RomneyCare will hang around Mitt Romney’s neck like a huge leaded weight. Too bad because he actually would have been a much stronger opponent of Obama’s in 2008 then McCain was.
h/t weasel zippers
by Philip Klein
Mitt Romney announced on Monday that he was forming an exploratory committee to run for president, which raised eyebrows because the news closely coincided with today’s fifth anniversary of the passage of his signature legislation as governor of Massachusetts, the state’s health care law. Given that his signing of the measure promises to dominate the Republican presidential primaries, I thought I’d review the top five failed defenses of the law that have been offered by Romney and his supporters, in no particular order.

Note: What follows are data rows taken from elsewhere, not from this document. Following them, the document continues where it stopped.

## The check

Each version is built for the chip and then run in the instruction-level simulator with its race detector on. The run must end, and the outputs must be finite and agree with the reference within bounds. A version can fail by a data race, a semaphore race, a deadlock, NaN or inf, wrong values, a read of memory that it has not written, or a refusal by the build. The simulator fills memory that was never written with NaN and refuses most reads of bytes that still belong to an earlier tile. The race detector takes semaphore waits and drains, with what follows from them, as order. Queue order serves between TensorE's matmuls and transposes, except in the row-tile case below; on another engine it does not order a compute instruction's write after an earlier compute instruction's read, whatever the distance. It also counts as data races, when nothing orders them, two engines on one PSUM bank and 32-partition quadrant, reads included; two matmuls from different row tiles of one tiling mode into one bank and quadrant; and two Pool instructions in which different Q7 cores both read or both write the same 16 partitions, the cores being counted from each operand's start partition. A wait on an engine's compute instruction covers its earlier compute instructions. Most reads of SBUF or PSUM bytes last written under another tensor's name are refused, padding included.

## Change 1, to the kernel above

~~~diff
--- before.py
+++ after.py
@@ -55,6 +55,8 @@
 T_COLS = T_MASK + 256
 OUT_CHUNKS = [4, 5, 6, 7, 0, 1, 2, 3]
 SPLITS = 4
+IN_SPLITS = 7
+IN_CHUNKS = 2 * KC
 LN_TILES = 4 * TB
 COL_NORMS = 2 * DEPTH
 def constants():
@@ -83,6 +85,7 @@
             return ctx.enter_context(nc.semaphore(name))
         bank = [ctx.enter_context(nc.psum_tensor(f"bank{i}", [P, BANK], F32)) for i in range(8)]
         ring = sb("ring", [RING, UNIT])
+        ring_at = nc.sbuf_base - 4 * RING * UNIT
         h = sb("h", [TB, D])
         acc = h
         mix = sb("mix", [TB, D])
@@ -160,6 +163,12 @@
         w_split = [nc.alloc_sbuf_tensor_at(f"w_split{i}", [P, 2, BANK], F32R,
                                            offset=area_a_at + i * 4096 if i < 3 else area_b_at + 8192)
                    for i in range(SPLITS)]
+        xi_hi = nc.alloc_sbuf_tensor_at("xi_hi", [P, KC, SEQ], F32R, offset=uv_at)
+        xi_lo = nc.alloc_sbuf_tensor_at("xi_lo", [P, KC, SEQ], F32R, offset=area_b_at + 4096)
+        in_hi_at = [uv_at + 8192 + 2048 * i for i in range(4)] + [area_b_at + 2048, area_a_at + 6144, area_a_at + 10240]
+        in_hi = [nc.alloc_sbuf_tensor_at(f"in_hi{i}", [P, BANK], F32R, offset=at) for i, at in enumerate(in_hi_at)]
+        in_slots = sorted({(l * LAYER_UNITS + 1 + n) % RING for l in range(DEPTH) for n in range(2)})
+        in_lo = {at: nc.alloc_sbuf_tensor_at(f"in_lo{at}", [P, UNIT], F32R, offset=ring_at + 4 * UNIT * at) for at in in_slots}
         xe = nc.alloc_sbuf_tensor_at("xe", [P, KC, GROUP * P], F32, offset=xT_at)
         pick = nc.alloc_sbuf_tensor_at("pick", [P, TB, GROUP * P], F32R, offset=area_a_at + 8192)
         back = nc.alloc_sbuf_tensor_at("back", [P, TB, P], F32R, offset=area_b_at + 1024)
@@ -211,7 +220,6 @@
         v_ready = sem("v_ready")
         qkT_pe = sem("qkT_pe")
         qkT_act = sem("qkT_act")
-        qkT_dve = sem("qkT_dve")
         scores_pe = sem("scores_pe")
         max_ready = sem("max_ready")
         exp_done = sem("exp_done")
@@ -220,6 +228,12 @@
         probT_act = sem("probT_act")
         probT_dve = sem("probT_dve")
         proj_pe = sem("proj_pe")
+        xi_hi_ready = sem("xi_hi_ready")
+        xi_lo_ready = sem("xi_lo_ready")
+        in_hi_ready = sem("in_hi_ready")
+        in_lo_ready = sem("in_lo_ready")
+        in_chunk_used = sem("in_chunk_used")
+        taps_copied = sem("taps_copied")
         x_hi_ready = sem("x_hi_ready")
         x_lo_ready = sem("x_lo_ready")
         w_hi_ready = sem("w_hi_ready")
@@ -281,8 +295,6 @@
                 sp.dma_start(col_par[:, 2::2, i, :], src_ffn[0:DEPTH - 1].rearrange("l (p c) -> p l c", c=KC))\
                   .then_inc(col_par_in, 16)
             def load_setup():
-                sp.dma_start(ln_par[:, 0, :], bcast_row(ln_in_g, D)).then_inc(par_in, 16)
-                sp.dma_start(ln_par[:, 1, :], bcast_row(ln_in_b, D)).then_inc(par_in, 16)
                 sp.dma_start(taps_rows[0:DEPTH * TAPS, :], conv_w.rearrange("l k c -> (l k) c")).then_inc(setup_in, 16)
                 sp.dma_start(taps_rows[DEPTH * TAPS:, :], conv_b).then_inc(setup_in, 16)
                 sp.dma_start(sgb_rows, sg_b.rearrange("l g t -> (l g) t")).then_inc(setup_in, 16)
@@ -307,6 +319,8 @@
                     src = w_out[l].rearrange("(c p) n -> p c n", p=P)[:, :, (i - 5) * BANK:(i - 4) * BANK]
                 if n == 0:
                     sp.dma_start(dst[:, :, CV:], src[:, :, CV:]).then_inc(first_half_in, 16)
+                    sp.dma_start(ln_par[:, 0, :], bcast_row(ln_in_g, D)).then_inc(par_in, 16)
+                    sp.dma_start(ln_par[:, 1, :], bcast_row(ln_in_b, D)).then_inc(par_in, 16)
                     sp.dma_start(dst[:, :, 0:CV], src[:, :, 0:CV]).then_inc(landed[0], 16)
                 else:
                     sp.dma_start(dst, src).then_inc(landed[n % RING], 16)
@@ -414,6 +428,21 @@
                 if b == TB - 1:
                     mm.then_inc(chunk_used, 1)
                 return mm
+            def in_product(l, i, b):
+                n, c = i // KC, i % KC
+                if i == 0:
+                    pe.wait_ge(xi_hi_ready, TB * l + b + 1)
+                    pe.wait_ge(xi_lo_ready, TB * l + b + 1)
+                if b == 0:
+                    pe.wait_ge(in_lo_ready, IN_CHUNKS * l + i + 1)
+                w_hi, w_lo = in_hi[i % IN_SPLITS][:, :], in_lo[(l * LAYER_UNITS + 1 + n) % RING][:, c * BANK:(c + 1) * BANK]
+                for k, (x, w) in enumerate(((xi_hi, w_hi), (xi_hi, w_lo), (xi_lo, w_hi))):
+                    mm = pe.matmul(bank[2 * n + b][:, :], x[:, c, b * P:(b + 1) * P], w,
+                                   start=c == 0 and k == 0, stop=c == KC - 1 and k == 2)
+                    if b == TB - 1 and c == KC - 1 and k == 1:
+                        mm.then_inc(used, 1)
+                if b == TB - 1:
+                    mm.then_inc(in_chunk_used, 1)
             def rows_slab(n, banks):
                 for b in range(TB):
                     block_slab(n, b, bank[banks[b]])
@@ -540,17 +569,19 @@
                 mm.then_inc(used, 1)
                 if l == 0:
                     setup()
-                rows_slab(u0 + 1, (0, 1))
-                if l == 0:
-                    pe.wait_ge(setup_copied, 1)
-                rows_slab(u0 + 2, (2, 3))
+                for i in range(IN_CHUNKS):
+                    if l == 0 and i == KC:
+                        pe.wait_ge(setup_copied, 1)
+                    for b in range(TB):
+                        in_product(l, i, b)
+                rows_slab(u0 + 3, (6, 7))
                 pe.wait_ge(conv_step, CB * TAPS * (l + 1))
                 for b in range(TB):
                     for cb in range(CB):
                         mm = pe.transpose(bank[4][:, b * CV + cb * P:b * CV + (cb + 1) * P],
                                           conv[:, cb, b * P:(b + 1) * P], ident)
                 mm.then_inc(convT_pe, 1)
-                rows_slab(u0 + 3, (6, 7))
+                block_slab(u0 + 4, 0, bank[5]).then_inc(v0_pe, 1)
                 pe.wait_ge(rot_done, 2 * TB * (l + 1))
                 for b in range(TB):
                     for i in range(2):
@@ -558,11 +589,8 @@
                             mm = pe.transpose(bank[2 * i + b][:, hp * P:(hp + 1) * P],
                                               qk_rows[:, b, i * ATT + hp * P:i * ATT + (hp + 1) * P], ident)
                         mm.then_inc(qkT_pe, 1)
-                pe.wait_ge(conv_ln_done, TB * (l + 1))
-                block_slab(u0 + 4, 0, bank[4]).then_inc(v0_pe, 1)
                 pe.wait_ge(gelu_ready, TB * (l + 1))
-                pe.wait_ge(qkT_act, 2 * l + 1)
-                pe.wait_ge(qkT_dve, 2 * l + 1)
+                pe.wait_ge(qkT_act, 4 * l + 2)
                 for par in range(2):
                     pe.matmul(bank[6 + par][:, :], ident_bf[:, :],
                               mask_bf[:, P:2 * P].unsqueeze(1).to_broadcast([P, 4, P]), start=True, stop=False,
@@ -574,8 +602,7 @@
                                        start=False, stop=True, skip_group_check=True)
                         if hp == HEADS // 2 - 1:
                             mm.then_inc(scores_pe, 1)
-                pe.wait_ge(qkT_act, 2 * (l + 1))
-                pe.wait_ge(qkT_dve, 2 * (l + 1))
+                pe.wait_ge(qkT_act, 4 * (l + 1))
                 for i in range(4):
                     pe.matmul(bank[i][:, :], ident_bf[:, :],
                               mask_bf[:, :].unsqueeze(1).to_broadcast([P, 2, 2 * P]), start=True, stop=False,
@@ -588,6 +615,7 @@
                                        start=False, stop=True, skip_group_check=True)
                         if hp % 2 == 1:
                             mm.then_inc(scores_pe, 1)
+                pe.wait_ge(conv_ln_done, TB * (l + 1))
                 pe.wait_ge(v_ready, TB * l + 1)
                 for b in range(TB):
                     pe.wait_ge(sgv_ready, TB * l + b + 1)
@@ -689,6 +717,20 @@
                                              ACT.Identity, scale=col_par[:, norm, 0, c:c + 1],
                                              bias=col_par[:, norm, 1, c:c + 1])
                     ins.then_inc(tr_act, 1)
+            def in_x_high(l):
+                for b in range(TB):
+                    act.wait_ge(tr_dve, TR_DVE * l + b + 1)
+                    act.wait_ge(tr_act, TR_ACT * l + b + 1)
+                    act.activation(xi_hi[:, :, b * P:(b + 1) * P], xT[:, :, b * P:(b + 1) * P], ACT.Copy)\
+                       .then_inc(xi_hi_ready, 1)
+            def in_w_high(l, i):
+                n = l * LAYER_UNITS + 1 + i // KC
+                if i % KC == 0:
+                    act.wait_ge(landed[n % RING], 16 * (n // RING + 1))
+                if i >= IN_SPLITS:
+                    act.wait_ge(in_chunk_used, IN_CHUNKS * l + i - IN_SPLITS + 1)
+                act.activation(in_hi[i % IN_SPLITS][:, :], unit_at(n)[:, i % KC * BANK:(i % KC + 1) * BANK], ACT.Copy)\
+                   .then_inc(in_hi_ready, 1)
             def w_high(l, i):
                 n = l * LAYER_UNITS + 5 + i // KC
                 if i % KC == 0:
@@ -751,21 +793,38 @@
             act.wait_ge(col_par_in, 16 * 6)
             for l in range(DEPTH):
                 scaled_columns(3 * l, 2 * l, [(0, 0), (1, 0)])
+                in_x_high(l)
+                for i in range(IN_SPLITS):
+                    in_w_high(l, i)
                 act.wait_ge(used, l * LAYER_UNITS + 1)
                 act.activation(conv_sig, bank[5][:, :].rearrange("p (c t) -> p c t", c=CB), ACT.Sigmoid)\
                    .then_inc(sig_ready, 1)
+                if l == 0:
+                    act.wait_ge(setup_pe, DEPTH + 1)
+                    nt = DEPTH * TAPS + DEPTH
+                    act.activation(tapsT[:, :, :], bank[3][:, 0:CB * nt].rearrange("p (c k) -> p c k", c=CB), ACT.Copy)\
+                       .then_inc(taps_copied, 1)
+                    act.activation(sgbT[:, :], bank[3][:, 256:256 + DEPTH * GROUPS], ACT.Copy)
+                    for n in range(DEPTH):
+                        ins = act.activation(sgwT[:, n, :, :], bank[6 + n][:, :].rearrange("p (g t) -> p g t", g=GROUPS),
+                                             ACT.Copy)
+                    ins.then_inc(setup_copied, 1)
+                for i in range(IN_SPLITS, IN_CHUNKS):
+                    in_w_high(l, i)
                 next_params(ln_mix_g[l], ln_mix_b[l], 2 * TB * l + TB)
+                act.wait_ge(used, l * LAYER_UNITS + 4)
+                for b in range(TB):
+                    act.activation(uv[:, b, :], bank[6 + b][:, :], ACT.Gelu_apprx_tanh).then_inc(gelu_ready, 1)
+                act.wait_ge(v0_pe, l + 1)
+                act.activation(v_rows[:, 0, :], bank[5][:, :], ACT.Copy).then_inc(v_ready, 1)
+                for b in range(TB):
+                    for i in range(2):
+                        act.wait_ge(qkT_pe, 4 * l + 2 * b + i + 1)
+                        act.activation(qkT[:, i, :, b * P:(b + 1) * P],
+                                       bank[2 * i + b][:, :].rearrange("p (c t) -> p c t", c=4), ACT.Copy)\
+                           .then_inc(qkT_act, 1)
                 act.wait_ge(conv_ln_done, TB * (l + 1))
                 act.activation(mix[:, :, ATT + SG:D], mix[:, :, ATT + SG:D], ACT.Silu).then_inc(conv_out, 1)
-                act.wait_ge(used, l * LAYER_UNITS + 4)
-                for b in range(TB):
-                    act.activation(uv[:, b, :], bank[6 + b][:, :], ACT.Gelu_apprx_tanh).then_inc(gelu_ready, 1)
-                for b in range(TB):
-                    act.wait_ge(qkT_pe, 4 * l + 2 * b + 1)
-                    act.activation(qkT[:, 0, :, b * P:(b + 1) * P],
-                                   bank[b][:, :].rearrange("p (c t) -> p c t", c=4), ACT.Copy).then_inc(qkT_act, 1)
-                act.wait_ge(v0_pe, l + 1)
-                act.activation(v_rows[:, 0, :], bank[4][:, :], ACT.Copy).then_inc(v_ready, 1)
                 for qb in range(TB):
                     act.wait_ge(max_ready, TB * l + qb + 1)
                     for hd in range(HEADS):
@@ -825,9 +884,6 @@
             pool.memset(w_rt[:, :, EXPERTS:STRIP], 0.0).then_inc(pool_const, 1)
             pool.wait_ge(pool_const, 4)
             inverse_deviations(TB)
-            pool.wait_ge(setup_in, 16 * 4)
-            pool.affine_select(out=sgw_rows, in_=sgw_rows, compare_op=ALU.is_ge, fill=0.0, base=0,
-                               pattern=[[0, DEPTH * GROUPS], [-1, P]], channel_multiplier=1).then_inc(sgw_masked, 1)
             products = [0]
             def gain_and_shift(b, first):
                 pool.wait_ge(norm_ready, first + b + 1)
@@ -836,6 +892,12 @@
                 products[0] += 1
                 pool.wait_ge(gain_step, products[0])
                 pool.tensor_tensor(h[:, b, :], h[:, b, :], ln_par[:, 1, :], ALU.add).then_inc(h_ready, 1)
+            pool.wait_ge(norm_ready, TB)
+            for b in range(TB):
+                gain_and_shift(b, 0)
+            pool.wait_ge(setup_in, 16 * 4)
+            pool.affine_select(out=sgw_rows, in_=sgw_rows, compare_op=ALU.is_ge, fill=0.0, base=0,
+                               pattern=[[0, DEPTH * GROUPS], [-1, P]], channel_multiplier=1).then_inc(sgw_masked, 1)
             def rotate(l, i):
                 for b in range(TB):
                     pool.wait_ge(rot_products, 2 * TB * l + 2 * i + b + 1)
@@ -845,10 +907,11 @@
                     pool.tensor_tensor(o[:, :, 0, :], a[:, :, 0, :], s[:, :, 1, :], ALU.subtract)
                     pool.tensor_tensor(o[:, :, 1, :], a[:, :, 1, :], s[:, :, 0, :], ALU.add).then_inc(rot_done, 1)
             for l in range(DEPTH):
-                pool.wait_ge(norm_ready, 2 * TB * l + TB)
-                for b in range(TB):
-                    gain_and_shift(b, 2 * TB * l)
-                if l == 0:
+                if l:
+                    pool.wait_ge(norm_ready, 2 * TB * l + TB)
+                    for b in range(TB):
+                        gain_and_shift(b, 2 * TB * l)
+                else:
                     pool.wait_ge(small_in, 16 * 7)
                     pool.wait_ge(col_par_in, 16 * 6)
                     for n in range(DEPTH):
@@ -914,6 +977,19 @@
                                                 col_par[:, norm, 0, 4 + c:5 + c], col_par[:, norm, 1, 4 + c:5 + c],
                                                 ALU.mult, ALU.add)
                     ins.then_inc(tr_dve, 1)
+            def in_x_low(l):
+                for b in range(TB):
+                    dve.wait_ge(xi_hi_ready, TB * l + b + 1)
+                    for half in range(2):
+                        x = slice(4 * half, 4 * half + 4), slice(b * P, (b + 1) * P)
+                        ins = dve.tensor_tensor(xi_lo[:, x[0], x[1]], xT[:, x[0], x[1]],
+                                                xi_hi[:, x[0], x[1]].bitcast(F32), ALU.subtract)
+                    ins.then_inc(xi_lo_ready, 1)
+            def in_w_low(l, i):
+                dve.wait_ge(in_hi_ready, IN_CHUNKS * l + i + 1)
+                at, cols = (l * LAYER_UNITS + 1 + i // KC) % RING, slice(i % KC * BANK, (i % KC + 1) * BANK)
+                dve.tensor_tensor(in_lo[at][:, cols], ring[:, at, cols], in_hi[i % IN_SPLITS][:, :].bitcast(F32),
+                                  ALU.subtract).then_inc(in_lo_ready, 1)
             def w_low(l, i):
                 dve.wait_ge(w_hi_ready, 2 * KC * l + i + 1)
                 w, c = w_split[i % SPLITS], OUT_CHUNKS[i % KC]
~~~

The Massachusetts plan was a free market approach, but ObamaCare is a government takeover:
In December 2009, when the so-called “public option” went down in flames in the U.S. Senate, so too did Romney’s ability to distinguish the structure of his plan from President Obama’s in any meaningful way.
Both plans force individuals to purchase insurance under the threat of a penalty, expand Medicaid, and provide subsidies for individuals to purchase government-designed insurance policies on a government run exchange.
One of the main architects of the Massachusetts plan, MIT economist Jonathan Gruber, went on to be a paid consultant for Obama and a booster of his health care plan. He recently told the Washington Post’s Jennifer Rubin that Romney’s plan “gave birth” to ObamaCare.
When it comes to the main feature that both plans have in common – the individual mandate – it’s clear that Democrats adopted language during the health care debate that was quite similar to Romney’s.
In an April 2006 Wall Street Journal op-ed, Romney wrote:
Some of my libertarian friends balk at what looks like an individual mandate. But remember, someone has to pay for the health care that must, by law, be provided: Either the individual pays or the taxpayers pay. A free ride on government is not libertarian.
During a January 2008 GOP presidential debate on ABC, Romney dug in, explaining:
Here’s my view: If somebody — if somebody can afford insurance and decides not to buy it, and then they get sick, they ought to pay their own way, as opposed to expect the government to pay their way.
And that’s an American principle. That’s a principle of personal responsibility.
The idea of the mandate being a response to the free rider problem and a matter of personal responsibility has been central to Democratic framing of the individual mandate. In fact, in the law itself, the mandate is called the “individual responsibility requirement.”